Скорбно сжав рот, подергивая нижними веками, Николай Васильевич бесшумно двинулся дальше, точно скользила по комнате чья-то неуловимая тень.
Разумеется, очень и очень о многом знал он получше других, видел пристальней, видел верней, не шутя понимал и глубже, пронзительней охватывал мыслью, убедиться в истине этого мнения слишком пришлось уже множество раз, однако это ли знание – главнейшее свойство пророков и тех, кто призван громкое слово сказать?
Нет, помилуйте, пророки ему представлялись иными. Всех смертных своих современников пророки превосходили не грозной силой ума и, уж конечно, не многим познаньем, иные не ведали почти ничего из того, что знал наизусть заурядный университетский профессор, замучивший не одно поколенье студентов, не сумевших ничего унести от него, тогда, как неодолимой, всех и вся заражающей силой пророков была несокрушимая вера в свою правоту, была честность кристальная, была незапятнанная ничем чистота. Истины не искали они. Они без сомнений, без колебаний знали её. Истина сама собой открывалась твердой вере и святости, им одним, и, может быть помимо ума.
А он-то? Лучше ли, непорочней ли, чище ли многих беспутных, осквернившихся своих современников? Разве не добывал он истины в муках? Разве сама собой представала она изнуренному в поисках, доходящему до отчаянья сердцу?
Глухо и сумрачно стало на исхудалом лице, и обмякли беспомощно острые плечи.
Однако Господь послал же ему этот истинный дар насквозь проникать чужие, для иных и прочих закрытые наглухо души?
Это правда, несомненная правда, Господь послал ему этот истинный дар, и по этой причине свою душу он тоже видел навылет, и по этой причине никак не мог увидеть в себе иных черт несгибаемого пророка, даже без сомнения зная, что он в самом деле пророк.
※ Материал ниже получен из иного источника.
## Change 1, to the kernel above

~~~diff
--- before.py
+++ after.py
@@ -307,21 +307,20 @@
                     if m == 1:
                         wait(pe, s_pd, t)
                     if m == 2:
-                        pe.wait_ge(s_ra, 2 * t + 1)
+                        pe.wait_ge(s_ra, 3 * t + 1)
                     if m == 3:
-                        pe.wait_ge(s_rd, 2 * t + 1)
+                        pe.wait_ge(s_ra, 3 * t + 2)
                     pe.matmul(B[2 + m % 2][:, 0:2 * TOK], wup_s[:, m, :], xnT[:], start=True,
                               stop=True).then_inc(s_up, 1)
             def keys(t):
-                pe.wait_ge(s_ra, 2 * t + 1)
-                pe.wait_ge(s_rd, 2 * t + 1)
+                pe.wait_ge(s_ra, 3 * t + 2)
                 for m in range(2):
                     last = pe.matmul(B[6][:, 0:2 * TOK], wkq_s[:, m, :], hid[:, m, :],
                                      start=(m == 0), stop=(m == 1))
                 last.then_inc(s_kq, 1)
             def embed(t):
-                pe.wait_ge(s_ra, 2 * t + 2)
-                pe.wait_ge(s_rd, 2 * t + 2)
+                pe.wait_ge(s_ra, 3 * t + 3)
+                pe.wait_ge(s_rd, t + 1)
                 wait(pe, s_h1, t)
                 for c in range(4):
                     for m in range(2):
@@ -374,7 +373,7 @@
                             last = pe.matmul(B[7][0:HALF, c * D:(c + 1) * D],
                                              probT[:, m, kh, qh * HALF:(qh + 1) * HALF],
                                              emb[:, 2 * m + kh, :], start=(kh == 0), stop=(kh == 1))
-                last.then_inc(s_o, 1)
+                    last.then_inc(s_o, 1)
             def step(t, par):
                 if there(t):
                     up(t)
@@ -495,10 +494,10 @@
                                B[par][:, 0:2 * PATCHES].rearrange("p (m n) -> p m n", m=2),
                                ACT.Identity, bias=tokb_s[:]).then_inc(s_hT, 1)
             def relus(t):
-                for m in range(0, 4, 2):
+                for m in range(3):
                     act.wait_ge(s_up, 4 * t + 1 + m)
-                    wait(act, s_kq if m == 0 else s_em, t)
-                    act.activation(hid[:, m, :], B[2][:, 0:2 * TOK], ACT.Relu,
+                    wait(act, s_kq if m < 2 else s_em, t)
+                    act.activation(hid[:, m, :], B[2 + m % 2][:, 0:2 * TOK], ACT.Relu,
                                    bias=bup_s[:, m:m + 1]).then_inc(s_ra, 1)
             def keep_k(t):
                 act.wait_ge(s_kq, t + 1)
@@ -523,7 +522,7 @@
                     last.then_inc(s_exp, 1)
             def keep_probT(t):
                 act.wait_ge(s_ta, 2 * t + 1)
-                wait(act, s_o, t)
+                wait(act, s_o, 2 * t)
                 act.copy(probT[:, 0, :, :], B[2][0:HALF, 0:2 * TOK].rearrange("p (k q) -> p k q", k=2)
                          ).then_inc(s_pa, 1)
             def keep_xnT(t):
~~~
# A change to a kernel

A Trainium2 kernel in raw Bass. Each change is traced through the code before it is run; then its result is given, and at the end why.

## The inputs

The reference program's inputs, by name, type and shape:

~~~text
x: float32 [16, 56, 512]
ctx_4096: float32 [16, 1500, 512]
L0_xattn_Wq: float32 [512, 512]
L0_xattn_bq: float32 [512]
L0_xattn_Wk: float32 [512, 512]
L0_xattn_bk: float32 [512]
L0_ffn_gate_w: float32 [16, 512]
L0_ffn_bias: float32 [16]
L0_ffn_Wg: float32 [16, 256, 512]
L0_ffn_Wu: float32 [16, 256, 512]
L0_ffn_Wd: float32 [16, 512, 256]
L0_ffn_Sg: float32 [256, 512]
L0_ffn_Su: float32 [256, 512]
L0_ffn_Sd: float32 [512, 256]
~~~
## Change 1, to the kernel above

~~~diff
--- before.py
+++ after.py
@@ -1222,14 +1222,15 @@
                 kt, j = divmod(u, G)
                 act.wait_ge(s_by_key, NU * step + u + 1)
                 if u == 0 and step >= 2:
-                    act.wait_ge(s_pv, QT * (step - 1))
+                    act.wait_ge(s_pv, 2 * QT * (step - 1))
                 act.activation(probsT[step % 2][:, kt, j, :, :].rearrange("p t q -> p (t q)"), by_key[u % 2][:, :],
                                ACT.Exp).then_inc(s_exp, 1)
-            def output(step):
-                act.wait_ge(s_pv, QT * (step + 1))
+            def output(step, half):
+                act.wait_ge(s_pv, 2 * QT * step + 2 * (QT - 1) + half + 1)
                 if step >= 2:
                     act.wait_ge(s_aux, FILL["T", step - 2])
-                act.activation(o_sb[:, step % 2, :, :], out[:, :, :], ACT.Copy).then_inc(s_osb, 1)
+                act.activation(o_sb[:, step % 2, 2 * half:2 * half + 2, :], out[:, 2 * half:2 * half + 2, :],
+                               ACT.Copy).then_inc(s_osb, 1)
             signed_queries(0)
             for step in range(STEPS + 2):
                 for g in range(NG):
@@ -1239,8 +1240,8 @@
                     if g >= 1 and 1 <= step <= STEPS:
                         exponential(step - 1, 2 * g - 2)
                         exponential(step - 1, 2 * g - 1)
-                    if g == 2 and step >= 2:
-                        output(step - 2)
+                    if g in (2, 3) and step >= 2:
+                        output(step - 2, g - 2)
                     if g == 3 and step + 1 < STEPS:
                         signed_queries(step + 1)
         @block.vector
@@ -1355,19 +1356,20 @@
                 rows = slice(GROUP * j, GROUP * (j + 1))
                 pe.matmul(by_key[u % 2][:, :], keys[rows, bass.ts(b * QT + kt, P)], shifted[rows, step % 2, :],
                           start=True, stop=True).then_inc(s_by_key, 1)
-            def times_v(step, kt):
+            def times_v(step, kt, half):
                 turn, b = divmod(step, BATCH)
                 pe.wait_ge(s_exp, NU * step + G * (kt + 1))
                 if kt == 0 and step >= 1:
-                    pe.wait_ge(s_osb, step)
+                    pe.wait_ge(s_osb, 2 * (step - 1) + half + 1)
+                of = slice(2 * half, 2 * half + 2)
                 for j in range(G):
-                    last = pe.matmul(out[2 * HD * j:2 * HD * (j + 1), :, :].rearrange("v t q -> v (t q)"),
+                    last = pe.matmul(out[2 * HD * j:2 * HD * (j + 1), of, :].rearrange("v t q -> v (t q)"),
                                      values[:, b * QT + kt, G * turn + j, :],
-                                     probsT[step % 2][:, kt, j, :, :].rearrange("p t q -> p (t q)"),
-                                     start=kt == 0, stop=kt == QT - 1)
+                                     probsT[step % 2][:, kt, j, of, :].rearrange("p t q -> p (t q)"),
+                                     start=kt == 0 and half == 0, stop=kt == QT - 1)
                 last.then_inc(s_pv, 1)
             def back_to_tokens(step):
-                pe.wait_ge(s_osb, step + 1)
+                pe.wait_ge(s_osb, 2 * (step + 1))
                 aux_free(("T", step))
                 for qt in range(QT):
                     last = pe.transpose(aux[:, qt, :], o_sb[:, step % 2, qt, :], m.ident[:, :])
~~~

И выходило по смыслу терпеливых раздумий и горьких сомнений, что справедливы те грозные речи, и не могло правдой не быть, что пишет он сущий вздор, способный забавлять и смешить, не западая, как гвоздь, в самодовольные души, а после этого, что ж ему остается на свете?
Он все колебался, он все искал, он все последней правды не в силах был отыскать о себе, а нужнее всего была нужна ему эта последняя правда.
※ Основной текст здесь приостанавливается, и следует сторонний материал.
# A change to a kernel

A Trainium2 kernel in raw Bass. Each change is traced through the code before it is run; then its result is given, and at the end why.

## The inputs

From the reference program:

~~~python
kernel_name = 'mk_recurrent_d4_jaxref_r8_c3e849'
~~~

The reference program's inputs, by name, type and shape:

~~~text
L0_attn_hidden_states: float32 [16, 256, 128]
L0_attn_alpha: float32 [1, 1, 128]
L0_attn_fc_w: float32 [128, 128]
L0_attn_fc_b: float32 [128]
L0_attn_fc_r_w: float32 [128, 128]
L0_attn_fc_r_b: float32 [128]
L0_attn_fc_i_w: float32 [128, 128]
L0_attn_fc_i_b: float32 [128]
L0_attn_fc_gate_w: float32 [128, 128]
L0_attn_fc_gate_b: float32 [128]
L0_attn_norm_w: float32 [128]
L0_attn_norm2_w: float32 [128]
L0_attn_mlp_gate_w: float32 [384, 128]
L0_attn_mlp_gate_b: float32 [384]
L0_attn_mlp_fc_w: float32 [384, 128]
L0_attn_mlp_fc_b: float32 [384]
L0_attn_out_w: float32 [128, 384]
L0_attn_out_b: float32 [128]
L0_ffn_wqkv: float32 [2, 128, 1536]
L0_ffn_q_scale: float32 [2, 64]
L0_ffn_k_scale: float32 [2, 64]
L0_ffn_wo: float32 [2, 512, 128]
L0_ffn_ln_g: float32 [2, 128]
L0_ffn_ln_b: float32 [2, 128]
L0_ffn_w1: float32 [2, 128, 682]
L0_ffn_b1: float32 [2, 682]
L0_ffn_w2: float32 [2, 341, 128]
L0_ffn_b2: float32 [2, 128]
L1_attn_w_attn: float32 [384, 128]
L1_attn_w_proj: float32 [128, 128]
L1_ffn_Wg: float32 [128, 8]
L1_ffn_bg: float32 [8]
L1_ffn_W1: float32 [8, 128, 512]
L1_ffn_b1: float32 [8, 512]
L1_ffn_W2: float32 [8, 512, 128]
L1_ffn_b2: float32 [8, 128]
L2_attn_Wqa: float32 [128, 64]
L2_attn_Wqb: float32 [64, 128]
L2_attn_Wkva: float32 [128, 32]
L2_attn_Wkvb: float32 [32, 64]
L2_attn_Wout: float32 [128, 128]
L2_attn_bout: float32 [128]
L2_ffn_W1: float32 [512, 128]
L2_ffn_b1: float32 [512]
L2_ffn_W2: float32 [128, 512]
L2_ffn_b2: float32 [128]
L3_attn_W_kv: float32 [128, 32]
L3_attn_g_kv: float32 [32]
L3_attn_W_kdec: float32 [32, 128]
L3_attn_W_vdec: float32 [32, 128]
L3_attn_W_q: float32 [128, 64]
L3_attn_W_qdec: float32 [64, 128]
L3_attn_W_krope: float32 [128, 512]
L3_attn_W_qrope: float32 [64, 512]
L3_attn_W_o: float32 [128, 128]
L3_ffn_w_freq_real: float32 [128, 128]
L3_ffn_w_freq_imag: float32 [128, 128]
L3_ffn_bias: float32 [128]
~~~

Ну, положим, он издавна обнаружил в себе, что получил много, даже слишком много от Бога, однако эта высшая милость разве предоставляла право на самомнение, на гордыню или на то, чтобы взять от жизни хотя бы на песчинку побольше других? Решительно нет, высшая милость особенных прав не дает! Кому много дано, с того много и спросится, и он много и спрашивал сам, прежде, чем спросят с него, добиваясь понять, много ли лучше других, благородней и чище, возвышенней духом, и, придирчиво, пристально глядя в себя и так же придирчиво, приидругих, если не наихудший из всех, и потому всё, что ни выпало на долю его, он должен терпеливо сносить как должное и справедливое наказание. Всё!